Flags on the play in Indy

That all-but-complete $687 million Indianapolis Colts stadium project remains everything but done, as Mayor Bart Peterson says "fairly significant issues" have forced the postponement of a planned August 1 groundbreaking. Peterson didn't provide details, but did indicate that a planned $3 ticket tax is "a deal-breaker" for the Colts - which would be a pretty significant issue indeed, since the ticket tax is one of the only chunks of stadium change that would come out of the team's pocket instead of taxpayers'.
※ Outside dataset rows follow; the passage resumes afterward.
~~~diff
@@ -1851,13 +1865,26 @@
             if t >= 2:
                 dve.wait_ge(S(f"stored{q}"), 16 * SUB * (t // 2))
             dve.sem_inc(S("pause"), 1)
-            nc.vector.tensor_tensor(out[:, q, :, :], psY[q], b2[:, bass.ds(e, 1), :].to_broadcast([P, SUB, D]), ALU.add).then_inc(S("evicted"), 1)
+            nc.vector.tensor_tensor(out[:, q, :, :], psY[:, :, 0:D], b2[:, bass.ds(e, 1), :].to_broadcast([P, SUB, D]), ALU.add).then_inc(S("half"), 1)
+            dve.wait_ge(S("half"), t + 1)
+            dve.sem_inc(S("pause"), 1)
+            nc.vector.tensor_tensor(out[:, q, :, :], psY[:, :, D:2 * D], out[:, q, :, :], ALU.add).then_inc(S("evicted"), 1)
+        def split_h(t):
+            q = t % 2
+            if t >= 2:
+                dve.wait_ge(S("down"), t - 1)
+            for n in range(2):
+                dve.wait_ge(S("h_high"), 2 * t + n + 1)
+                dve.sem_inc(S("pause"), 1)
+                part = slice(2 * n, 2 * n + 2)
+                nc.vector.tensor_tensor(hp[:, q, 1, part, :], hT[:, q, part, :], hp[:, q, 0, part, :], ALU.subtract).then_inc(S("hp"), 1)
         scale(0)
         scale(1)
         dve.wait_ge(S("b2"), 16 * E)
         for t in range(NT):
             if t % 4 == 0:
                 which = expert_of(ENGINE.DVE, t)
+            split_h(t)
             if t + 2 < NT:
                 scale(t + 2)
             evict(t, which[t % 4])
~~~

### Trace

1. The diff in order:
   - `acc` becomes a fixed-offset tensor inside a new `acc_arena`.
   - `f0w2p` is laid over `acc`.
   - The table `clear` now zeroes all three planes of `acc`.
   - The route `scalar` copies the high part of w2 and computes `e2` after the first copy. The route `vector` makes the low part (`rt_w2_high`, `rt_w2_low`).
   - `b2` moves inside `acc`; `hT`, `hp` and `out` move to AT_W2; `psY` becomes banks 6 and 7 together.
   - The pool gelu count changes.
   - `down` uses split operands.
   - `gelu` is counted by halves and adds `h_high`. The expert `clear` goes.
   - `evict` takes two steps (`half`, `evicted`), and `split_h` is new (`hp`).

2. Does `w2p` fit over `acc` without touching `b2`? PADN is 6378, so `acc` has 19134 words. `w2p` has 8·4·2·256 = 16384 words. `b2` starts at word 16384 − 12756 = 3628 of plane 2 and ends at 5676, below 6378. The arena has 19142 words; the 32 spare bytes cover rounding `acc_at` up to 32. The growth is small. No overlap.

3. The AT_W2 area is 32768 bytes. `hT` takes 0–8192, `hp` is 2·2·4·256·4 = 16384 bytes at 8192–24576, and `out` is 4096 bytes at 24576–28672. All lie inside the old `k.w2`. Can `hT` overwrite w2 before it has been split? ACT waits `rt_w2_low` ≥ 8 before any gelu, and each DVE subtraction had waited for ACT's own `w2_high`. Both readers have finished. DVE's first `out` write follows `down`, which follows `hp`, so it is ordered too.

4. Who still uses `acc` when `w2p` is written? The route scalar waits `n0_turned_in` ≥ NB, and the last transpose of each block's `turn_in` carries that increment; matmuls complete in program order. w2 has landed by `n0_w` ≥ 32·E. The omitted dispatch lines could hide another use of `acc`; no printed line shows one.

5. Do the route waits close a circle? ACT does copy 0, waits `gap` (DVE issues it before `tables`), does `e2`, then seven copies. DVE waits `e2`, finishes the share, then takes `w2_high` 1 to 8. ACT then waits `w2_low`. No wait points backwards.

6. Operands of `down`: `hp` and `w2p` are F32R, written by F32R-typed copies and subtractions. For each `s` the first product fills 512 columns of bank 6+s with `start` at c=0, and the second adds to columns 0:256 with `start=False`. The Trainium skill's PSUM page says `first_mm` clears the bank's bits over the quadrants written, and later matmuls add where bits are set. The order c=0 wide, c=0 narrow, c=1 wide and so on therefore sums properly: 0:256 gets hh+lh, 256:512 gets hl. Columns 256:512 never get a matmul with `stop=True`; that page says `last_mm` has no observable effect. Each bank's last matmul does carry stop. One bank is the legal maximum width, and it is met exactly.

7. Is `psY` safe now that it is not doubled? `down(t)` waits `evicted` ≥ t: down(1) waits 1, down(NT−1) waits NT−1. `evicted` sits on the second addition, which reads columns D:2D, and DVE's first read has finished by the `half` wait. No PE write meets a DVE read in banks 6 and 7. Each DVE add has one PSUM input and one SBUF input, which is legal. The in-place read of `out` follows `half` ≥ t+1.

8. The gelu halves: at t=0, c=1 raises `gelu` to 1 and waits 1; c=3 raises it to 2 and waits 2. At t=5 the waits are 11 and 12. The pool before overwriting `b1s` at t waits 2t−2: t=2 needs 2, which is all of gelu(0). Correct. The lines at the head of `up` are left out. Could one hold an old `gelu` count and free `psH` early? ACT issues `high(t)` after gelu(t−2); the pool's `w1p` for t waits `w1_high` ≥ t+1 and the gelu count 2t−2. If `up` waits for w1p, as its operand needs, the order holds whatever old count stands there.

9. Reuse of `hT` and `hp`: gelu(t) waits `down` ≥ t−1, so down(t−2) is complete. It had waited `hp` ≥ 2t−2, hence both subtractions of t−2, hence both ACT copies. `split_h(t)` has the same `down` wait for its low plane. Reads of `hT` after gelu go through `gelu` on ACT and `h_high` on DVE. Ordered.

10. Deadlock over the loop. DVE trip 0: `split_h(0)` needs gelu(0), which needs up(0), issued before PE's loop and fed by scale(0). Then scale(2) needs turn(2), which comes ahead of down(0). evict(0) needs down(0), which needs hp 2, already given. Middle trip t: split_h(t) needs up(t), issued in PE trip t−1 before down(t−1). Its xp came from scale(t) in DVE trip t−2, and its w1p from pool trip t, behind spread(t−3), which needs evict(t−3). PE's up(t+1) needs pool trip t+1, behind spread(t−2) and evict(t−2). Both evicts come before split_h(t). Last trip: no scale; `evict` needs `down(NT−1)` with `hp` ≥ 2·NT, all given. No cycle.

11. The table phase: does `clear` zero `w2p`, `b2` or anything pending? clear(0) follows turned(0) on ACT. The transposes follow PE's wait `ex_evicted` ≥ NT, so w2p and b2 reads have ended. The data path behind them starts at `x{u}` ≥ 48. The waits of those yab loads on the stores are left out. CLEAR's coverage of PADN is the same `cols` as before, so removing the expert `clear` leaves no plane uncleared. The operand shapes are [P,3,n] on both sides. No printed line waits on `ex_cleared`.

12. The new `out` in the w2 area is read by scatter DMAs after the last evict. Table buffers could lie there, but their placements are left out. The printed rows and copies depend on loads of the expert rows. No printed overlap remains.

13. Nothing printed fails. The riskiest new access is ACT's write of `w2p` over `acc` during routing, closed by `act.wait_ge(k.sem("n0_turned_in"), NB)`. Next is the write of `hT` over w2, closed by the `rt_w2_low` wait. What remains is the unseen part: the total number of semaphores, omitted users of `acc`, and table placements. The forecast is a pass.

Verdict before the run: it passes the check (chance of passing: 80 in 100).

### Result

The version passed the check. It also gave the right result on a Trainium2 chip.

Meanwhile, Indianapolis Star sports columnist Bob Kravitz has penned an extraordinary mea culpa on his prior support for the Colts stadium plan:

The city opened pools later and will close them earlier in the season because there's no money.
The city is going to cut dozens of police and firefighters out of the payroll by attrition, with the threat of layoffs in the future.
There are dwindling resources to fund pensions for those same police and firefighters.
Meanwhile, we've just come through a recent 32-day stretch in which four young people have been shot to death in Indy.
More police, or more club seats? ...
It's a question of civic priorities. We can find the will to raise taxes for a Convention Center/stadium project, but we can't find the money to fund essential city services.

Kravitz even asks - and answers - the question that must be on his readers' minds:

So where have you been all this time? Why the rhetoric now? What purpose is there when the deed is essentially done?
Fair questions.
And I have no good answers.
This should have been written far earlier. The harder questions should have been asked earlier, if only to elicit more persuasive answers. But I fell in line. I let my personal desire to keep the Colts -- for obvious reasons -- cloud my judgment on the issue. And in a city whose landscape has changed for the better with major civic projects, I didn't have the fortitude to challenge a time-tested formula.
So, I'm guilty as charged.

COMMENTS

Wow, Sid Hartman must be rolling in his grave. Oh, wait......
Posted by: leftwingcracker at July 16, 2005 04:04 PM

"The harder questions should have been asked earlier, if only to elicit more persuasive answers." This should be the case in every stadium debate, yet rarely transpires. Maybe some newspaper editors should explain why this is.